During the current Synod of Bishops, the proposal seemed to have disappeared – until last night, when several bishops expressed support for the idea and outlined how it might work. It was envisioned as an in-depth examination of conscience, with guided reflection on how the person’s divorce may have harmed others, including the original spouse and children.

Repentance and the sacrament of reconciliation is presumed, and some proposed that the church might design a detailed procedure, an ordo penitentium, to structure the process. Others compared it to a jubilee year of penitence, which would culminate in re-admission to Communion in a formal service with the local church community.


Among those who spoke strongly in favor of such an approach was Austrian Cardinal Christoph Schonborn, whose parents divorced when he was a teenager.


Those defending the church’s current policy, which prohibits divorced and civilly remarried Catholics from receiving Communion (unless they live in sexual abstinence), also weighed in last night. But sources told me they were not in the majority.


We shall see how the synod’s revised relatio, a summary document to be released on Monday, treats the topic. That document is supposed to reflect the synod’s closed-door discussion so far. At the end of next week, the bishops will pull together a working document for the next phase of this synod, a year-long period of reflection followed by another assembly in Rome in October 2015. It will also issue a message to the world.

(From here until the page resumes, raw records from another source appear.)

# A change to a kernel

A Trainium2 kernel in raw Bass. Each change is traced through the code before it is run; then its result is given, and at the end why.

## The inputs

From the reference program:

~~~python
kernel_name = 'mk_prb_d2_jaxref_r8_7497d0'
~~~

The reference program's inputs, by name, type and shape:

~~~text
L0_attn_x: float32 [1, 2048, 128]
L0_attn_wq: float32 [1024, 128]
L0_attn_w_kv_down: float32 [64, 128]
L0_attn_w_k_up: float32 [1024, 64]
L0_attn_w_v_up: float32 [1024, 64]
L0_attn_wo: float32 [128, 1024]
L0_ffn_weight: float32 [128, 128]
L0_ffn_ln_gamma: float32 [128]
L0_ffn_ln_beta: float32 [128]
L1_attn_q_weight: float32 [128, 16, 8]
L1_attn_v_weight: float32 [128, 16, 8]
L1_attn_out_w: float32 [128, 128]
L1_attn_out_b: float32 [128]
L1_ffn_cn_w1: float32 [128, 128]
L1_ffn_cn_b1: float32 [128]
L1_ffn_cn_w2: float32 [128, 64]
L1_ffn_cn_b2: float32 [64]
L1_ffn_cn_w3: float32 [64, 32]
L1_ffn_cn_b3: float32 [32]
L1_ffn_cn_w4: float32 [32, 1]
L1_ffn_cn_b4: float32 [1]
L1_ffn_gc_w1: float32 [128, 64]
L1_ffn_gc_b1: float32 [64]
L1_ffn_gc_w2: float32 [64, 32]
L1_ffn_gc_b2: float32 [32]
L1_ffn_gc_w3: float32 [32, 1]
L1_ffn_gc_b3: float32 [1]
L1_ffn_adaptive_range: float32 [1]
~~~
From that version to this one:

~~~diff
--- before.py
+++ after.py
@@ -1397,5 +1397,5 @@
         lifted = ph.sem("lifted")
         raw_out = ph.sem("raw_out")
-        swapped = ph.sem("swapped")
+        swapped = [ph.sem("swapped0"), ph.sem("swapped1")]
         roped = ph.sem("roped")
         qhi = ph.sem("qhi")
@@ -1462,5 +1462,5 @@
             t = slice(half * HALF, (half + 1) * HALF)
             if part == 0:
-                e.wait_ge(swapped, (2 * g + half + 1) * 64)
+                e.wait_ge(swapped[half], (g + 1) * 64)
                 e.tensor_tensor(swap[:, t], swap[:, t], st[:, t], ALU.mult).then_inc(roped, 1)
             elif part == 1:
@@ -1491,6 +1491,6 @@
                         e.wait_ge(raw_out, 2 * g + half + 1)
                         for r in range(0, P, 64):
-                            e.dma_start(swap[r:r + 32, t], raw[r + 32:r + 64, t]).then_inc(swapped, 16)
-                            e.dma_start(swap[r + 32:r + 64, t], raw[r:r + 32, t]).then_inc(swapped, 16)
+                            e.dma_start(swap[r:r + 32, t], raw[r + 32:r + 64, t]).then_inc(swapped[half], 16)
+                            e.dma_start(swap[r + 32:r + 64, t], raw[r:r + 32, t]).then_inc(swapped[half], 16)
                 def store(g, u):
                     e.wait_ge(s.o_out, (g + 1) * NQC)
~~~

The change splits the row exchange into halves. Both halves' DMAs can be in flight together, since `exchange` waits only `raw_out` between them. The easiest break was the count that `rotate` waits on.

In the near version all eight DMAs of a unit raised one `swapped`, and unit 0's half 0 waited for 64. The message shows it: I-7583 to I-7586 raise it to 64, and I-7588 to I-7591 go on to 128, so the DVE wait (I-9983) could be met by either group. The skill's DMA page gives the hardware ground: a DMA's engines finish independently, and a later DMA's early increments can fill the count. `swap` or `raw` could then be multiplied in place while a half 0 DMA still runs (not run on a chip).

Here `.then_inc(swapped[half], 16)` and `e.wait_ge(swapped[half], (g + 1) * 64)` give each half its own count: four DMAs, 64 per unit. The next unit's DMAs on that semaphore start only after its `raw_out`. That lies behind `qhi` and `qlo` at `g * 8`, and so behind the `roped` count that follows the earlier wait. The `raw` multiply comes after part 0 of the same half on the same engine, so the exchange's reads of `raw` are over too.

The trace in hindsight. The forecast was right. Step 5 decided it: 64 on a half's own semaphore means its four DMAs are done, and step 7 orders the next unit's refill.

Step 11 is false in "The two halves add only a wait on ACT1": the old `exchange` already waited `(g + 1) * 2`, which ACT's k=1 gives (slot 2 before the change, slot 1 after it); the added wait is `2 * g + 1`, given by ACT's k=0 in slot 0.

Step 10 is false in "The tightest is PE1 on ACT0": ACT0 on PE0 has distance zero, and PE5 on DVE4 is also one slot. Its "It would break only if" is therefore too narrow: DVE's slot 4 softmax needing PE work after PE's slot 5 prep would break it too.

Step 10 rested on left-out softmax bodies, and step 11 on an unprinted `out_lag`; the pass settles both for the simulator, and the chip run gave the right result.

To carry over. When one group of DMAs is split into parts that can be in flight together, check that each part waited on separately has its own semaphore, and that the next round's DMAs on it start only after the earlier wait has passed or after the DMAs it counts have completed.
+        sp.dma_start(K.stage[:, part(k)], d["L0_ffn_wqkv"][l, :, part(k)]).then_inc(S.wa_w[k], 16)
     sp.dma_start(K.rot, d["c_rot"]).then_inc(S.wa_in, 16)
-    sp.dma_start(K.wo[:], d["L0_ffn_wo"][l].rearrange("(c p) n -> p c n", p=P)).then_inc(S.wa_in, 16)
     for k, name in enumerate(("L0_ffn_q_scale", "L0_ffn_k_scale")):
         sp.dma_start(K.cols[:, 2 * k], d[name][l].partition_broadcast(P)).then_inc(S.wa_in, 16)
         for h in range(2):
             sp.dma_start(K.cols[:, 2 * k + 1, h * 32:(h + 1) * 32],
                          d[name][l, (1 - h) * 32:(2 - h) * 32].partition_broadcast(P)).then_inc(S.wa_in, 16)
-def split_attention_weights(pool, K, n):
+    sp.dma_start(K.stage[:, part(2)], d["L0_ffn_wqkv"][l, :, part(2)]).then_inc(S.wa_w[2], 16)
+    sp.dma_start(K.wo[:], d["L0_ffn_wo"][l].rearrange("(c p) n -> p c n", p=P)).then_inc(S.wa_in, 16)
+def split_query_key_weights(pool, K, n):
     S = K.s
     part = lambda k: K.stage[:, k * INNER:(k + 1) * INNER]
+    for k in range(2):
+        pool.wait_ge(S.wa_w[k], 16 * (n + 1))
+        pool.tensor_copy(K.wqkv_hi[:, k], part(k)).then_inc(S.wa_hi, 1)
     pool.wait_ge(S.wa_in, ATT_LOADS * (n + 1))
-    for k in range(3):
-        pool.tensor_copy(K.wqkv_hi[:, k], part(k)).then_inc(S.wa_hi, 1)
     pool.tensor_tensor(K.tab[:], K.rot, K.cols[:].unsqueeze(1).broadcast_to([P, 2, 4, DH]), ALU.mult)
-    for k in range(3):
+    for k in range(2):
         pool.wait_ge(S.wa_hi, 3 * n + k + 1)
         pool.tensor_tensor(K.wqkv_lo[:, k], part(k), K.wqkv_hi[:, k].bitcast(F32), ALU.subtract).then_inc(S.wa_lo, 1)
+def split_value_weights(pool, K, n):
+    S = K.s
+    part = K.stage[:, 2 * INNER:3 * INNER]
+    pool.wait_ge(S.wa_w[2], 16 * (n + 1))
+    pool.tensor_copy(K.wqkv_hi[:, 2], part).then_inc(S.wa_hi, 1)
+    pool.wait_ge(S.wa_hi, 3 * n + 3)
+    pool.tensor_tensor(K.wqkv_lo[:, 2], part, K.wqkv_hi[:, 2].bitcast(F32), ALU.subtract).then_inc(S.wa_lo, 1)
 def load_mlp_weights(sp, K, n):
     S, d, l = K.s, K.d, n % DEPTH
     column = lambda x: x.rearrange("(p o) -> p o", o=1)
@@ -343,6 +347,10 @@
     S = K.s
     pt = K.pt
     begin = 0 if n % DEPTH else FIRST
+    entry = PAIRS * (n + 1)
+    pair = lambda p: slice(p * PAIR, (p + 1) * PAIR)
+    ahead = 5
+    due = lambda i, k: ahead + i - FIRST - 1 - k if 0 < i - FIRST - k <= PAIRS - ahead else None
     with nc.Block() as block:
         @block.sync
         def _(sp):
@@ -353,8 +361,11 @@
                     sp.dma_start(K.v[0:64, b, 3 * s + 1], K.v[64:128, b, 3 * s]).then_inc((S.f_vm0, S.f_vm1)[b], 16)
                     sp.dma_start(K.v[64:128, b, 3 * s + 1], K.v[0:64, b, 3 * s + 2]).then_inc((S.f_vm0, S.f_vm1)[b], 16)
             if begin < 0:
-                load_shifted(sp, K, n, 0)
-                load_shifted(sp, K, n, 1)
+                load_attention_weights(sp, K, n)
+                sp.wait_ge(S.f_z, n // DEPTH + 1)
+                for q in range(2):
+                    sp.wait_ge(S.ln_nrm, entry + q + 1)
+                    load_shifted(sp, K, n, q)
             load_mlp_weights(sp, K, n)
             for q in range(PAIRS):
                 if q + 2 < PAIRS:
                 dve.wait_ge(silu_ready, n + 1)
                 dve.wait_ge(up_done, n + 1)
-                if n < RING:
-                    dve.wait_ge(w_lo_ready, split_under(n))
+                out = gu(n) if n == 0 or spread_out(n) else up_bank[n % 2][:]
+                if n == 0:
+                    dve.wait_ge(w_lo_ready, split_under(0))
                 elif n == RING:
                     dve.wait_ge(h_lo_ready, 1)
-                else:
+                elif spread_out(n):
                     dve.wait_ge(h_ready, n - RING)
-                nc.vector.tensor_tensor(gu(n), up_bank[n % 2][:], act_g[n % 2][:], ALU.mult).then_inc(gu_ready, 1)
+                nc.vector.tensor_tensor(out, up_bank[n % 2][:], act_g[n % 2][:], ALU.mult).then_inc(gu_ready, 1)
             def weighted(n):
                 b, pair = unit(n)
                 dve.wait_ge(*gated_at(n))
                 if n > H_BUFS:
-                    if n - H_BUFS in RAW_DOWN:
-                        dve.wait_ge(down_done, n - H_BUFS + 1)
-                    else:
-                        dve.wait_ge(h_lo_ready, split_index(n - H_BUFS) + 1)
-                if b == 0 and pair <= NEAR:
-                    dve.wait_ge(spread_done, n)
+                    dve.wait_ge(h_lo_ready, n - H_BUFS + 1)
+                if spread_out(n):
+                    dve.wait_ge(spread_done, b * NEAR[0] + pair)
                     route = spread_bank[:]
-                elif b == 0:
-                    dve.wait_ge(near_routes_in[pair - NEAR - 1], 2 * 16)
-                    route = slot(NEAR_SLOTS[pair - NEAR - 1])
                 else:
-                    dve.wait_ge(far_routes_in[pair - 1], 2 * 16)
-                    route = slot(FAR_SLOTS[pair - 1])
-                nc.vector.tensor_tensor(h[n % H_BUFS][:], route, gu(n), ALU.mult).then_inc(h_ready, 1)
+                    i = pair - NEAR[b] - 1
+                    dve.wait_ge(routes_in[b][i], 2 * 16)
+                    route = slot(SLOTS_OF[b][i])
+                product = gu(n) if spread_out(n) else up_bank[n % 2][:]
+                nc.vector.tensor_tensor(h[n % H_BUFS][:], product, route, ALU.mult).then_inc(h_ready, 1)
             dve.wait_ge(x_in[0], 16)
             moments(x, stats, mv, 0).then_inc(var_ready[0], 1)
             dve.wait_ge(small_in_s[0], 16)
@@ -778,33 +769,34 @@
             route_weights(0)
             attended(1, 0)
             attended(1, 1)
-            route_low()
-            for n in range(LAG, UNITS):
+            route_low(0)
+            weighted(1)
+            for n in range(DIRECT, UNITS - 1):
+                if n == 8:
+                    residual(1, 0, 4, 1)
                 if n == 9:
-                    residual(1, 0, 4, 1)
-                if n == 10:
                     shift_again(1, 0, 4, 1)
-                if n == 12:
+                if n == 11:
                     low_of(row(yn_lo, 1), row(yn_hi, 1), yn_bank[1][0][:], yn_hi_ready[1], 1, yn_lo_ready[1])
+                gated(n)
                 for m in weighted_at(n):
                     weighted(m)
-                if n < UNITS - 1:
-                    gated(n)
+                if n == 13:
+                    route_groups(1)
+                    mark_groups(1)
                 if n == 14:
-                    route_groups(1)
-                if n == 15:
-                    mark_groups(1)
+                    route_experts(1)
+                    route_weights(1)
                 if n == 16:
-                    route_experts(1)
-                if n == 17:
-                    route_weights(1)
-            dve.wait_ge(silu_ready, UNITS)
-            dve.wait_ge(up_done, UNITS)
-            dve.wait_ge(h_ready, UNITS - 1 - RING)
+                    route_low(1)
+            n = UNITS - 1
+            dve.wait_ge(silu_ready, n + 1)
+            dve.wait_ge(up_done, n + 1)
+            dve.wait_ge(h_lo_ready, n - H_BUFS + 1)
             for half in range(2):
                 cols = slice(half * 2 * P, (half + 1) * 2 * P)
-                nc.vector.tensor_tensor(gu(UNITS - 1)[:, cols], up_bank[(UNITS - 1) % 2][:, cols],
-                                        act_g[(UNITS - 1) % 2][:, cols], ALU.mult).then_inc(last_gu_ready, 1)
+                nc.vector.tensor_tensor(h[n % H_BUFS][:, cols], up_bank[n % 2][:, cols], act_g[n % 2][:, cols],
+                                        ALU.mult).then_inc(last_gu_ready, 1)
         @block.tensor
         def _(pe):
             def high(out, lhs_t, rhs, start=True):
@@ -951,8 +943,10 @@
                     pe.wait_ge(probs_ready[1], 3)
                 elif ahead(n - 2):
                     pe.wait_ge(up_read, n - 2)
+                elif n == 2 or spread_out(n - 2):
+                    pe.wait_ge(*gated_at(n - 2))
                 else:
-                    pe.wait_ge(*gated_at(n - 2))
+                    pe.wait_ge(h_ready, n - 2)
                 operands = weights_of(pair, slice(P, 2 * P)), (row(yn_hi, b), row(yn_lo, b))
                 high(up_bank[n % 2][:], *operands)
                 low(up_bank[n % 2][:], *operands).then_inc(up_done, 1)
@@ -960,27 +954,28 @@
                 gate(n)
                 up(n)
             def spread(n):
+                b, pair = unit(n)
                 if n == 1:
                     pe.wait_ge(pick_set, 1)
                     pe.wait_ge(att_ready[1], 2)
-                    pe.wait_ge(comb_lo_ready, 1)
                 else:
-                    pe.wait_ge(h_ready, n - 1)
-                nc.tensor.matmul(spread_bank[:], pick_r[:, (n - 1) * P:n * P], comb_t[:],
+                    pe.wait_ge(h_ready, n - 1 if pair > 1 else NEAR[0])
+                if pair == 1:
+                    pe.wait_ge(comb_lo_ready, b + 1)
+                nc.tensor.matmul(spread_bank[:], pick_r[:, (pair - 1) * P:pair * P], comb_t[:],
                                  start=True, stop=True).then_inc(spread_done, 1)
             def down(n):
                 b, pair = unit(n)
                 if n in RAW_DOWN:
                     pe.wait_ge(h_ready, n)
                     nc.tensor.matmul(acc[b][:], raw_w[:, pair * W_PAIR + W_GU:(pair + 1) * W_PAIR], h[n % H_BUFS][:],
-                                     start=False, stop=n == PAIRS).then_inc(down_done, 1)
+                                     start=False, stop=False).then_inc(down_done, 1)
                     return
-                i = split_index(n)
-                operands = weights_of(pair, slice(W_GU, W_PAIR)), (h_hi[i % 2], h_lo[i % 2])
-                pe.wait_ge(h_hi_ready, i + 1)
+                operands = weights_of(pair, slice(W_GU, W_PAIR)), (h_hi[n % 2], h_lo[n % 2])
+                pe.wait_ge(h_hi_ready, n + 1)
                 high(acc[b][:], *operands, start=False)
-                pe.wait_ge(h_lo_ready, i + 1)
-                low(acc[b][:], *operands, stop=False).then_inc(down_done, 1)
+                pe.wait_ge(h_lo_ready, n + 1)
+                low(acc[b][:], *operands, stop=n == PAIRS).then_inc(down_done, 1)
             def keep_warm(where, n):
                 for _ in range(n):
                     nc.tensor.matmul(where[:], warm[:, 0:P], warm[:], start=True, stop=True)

As the synod moved toward the end of its first week, it was easy to get lost in the details: possible canon law modifications on annulments, fine-tuning church language on irregular unions, back and forth over the doctrinal dimensions of church teaching on marriage and the limits of reform.


These details are important, and are being carefully sifted as the final statements are being written. But sometimes the tone of synod interventions are just as important as the debating points.


This morning’s session began with an opening reflection from Bishop Arnold Orowae of Papua New Guinea, a talk that, in its simplicity and elegance, captured the spirit of Pope Francis’ pastoral agenda and his hopes for the synod itself.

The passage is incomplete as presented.